▶ _TASK DETAILS_
Produce a perfect copy of the listing, matching each line.

▶ _THE RECORDS_
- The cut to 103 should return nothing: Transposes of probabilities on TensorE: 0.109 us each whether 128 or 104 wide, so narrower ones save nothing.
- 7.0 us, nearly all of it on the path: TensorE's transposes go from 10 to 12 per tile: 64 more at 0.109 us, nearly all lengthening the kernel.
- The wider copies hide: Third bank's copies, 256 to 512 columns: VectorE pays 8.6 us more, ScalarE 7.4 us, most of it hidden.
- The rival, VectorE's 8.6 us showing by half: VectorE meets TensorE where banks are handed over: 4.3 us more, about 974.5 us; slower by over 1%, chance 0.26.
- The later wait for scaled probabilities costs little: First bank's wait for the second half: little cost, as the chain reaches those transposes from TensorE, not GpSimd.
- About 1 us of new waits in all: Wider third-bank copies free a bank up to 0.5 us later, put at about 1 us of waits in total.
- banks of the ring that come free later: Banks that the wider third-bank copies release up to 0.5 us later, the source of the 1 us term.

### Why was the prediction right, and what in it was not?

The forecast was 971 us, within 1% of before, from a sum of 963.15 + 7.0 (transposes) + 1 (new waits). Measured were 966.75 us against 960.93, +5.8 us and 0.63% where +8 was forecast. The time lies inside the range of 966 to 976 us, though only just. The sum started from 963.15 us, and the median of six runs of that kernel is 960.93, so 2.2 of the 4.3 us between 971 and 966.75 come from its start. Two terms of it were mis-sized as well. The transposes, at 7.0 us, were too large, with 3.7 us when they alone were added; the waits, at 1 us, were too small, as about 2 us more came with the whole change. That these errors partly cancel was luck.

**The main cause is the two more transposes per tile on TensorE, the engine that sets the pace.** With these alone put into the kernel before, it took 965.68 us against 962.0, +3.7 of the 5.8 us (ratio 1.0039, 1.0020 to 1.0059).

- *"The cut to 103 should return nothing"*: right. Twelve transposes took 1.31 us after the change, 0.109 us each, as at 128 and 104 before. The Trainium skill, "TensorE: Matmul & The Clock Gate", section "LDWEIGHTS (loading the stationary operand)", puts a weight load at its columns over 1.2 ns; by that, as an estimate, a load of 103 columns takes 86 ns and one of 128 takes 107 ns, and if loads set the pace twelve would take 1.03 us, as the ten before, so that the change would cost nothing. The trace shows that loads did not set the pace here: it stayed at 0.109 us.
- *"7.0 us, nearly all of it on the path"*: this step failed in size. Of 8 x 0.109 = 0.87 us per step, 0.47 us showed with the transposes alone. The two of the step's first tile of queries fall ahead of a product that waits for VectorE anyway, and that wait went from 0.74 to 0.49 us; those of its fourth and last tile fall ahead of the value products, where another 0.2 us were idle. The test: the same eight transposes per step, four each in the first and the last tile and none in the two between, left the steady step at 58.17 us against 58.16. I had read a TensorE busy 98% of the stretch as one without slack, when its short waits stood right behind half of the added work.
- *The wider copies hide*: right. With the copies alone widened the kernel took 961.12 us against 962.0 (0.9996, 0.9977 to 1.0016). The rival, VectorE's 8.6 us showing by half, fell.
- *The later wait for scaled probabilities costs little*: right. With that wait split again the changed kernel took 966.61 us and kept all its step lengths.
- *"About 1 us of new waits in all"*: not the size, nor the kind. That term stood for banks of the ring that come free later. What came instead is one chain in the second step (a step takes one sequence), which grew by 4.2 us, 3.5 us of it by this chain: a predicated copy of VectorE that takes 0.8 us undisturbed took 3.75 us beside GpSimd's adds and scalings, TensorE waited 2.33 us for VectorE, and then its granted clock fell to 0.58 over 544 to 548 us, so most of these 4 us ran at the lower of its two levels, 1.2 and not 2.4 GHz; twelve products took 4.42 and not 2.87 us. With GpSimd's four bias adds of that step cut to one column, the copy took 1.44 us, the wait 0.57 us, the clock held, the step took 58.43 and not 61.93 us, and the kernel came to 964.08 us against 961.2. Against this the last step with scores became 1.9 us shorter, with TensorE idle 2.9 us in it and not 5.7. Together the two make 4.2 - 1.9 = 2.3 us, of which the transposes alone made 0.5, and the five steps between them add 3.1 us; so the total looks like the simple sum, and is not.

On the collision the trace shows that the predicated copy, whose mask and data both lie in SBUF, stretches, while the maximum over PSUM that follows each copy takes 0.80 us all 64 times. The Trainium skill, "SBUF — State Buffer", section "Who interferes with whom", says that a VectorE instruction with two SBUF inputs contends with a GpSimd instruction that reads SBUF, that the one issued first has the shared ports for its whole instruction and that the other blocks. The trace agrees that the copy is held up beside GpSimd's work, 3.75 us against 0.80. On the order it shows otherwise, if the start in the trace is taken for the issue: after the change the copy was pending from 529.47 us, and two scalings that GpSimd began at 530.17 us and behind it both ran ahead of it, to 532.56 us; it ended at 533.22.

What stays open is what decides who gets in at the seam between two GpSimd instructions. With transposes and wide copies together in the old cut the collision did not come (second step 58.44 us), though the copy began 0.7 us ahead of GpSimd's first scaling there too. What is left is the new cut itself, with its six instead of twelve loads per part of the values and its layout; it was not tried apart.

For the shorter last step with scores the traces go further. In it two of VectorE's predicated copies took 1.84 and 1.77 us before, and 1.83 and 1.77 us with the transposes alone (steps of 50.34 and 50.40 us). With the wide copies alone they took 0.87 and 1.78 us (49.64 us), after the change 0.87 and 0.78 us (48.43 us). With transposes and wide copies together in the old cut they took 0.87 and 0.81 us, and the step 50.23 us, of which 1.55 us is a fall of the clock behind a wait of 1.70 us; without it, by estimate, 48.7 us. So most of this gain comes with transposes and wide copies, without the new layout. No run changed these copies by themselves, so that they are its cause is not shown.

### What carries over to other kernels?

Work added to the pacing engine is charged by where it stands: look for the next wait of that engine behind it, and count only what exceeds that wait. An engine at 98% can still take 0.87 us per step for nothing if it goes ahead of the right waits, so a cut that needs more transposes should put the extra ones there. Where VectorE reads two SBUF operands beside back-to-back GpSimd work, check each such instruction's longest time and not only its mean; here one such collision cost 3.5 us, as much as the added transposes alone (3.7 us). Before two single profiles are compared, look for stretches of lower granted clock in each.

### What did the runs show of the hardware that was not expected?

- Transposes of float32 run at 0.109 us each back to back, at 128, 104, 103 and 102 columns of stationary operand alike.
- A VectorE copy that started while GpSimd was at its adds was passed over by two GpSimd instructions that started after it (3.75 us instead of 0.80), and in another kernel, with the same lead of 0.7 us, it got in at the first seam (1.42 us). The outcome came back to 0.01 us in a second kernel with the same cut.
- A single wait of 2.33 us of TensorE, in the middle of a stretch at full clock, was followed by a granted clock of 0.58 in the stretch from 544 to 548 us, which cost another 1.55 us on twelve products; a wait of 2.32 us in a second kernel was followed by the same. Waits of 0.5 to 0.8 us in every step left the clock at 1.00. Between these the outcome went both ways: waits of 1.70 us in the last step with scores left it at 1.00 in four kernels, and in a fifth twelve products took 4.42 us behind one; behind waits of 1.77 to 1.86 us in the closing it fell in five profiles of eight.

▶ _REPLY TO THE EXERCISE_
- The cut to 103 should return nothing: Transposes of probabilities on TensorE: 0.109 us each whether 128 or 104 wide, so narrower ones save nothing.
- 7.0 us, nearly all of it on the path: TensorE's transposes go from 10 to 12 per tile: 64 more at 0.109 us, nearly all lengthening the kernel.
- The wider copies hide: Third bank's copies, 256 to 512 columns: VectorE pays 8.6 us more, ScalarE 7.4 us, most of it hidden.
- The rival, VectorE's 8.6 us showing by half: VectorE meets TensorE where banks are handed over: 4.3 us more, about 974.5 us; slower by over 1%, chance 0.26.
- The later wait for scaled probabilities costs little: First bank's wait for the second half: little cost, as the chain reaches those transposes from TensorE, not GpSimd.
- About 1 us of new waits in all: Wider third-bank copies free a bank up to 0.5 us later, put at about 1 us of waits in total.
- banks of the ring that come free later: Banks that the wider third-bank copies release up to 0.5 us later, the source of the 1 us term.

### Why was the prediction right, and what in it was not?

The forecast was 971 us, within 1% of before, from a sum of 963.15 + 7.0 (transposes) + 1 (new waits). Measured were 966.75 us against 960.93, +5.8 us and 0.63% where +8 was forecast. The time lies inside the range of 966 to 976 us, though only just. The sum started from 963.15 us, and the median of six runs of that kernel is 960.93, so 2.2 of the 4.3 us between 971 and 966.75 come from its start. Two terms of it were mis-sized as well. The transposes, at 7.0 us, were too large, with 3.7 us when they alone were added; the waits, at 1 us, were too small, as about 2 us more came with the whole change. That these errors partly cancel was luck.

**The main cause is the two more transposes per tile on TensorE, the engine that sets the pace.** With these alone put into the kernel before, it took 965.68 us against 962.0, +3.7 of the 5.8 us (ratio 1.0039, 1.0020 to 1.0059).

- *"The cut to 103 should return nothing"*: right. Twelve transposes took 1.31 us after the change, 0.109 us each, as at 128 and 104 before. The Trainium skill, "TensorE: Matmul & The Clock Gate", section "LDWEIGHTS (loading the stationary operand)", puts a weight load at its columns over 1.2 ns; by that, as an estimate, a load of 103 columns takes 86 ns and one of 128 takes 107 ns, and if loads set the pace twelve would take 1.03 us, as the ten before, so that the change would cost nothing. The trace shows that loads did not set the pace here: it stayed at 0.109 us.
- *"7.0 us, nearly all of it on the path"*: this step failed in size. Of 8 x 0.109 = 0.87 us per step, 0.47 us showed with the transposes alone. The two of the step's first tile of queries fall ahead of a product that waits for VectorE anyway, and that wait went from 0.74 to 0.49 us; those of its fourth and last tile fall ahead of the value products, where another 0.2 us were idle. The test: the same eight transposes per step, four each in the first and the last tile and none in the two between, left the steady step at 58.17 us against 58.16. I had read a TensorE busy 98% of the stretch as one without slack, when its short waits stood right behind half of the added work.
- *The wider copies hide*: right. With the copies alone widened the kernel took 961.12 us against 962.0 (0.9996, 0.9977 to 1.0016). The rival, VectorE's 8.6 us showing by half, fell.
- *The later wait for scaled probabilities costs little*: right. With that wait split again the changed kernel took 966.61 us and kept all its step lengths.
- *"About 1 us of new waits in all"*: not the size, nor the kind. That term stood for banks of the ring that come free later. What came instead is one chain in the second step (a step takes one sequence), which grew by 4.2 us, 3.5 us of it by this chain: a predicated copy of VectorE that takes 0.8 us undisturbed took 3.75 us beside GpSimd's adds and scalings, TensorE waited 2.33 us for VectorE, and then its granted clock fell to 0.58 over 544 to 548 us, so most of these 4 us ran at the lower of its two levels, 1.2 and not 2.4 GHz; twelve products took 4.42 and not 2.87 us. With GpSimd's four bias adds of that step cut to one column, the copy took 1.44 us, the wait 0.57 us, the clock held, the step took 58.43 and not 61.93 us, and the kernel came to 964.08 us against 961.2. Against this the last step with scores became 1.9 us shorter, with TensorE idle 2.9 us in it and not 5.7. Together the two make 4.2 - 1.9 = 2.3 us, of which the transposes alone made 0.5, and the five steps between them add 3.1 us; so the total looks like the simple sum, and is not.

On the collision the trace shows that the predicated copy, whose mask and data both lie in SBUF, stretches, while the maximum over PSUM that follows each copy takes 0.80 us all 64 times. The Trainium skill, "SBUF — State Buffer", section "Who interferes with whom", says that a VectorE instruction with two SBUF inputs contends with a GpSimd instruction that reads SBUF, that the one issued first has the shared ports for its whole instruction and that the other blocks. The trace agrees that the copy is held up beside GpSimd's work, 3.75 us against 0.80. On the order it shows otherwise, if the start in the trace is taken for the issue: after the change the copy was pending from 529.47 us, and two scalings that GpSimd began at 530.17 us and behind it both ran ahead of it, to 532.56 us; it ended at 533.22.

What stays open is what decides who gets in at the seam between two GpSimd instructions. With transposes and wide copies together in the old cut the collision did not come (second step 58.44 us), though the copy began 0.7 us ahead of GpSimd's first scaling there too. What is left is the new cut itself, with its six instead of twelve loads per part of the values and its layout; it was not tried apart.

For the shorter last step with scores the traces go further. In it two of VectorE's predicated copies took 1.84 and 1.77 us before, and 1.83 and 1.77 us with the transposes alone (steps of 50.34 and 50.40 us). With the wide copies alone they took 0.87 and 1.78 us (49.64 us), after the change 0.87 and 0.78 us (48.43 us). With transposes and wide copies together in the old cut they took 0.87 and 0.81 us, and the step 50.23 us, of which 1.55 us is a fall of the clock behind a wait of 1.70 us; without it, by estimate, 48.7 us. So most of this gain comes with transposes and wide copies, without the new layout. No run changed these copies by themselves, so that they are its cause is not shown.

### What carries over to other kernels?

Work added to the pacing engine is charged by where it stands: look for the next wait of that engine behind it, and count only what exceeds that wait. An engine at 98% can still take 0.87 us per step for nothing if it goes ahead of the right waits, so a cut that needs more transposes should put the extra ones there. Where VectorE reads two SBUF operands beside back-to-back GpSimd work, check each such instruction's longest time and not only its mean; here one such collision cost 3.5 us, as much as the added transposes alone (3.7 us). Before two single profiles are compared, look for stretches of lower granted clock in each.

### What did the runs show of the hardware that was not expected?

- Transposes of float32 run at 0.109 us each back to back, at 128, 104, 103 and 102 columns of stationary operand alike.
- A VectorE copy that started while GpSimd was at its adds was passed over by two GpSimd instructions that started after it (3.75 us instead of 0.80), and in another kernel, with the same lead of 0.7 us, it got in at the first seam (1.42 us). The outcome came back to 0.01 us in a second kernel with the same cut.
- A single wait of 2.33 us of TensorE, in the middle of a stretch at full clock, was followed by a granted clock of 0.58 in the stretch from 544 to 548 us, which cost another 1.55 us on twelve products; a wait of 2.32 us in a second kernel was followed by the same. Waits of 0.5 to 0.8 us in every step left the clock at 1.00. Between these the outcome went both ways: waits of 1.70 us in the last step with scores left it at 1.00 in four kernels, and in a fifth twelve products took 4.42 us behind one; behind waits of 1.77 to 1.86 us in the closing it fell in five profiles of eight.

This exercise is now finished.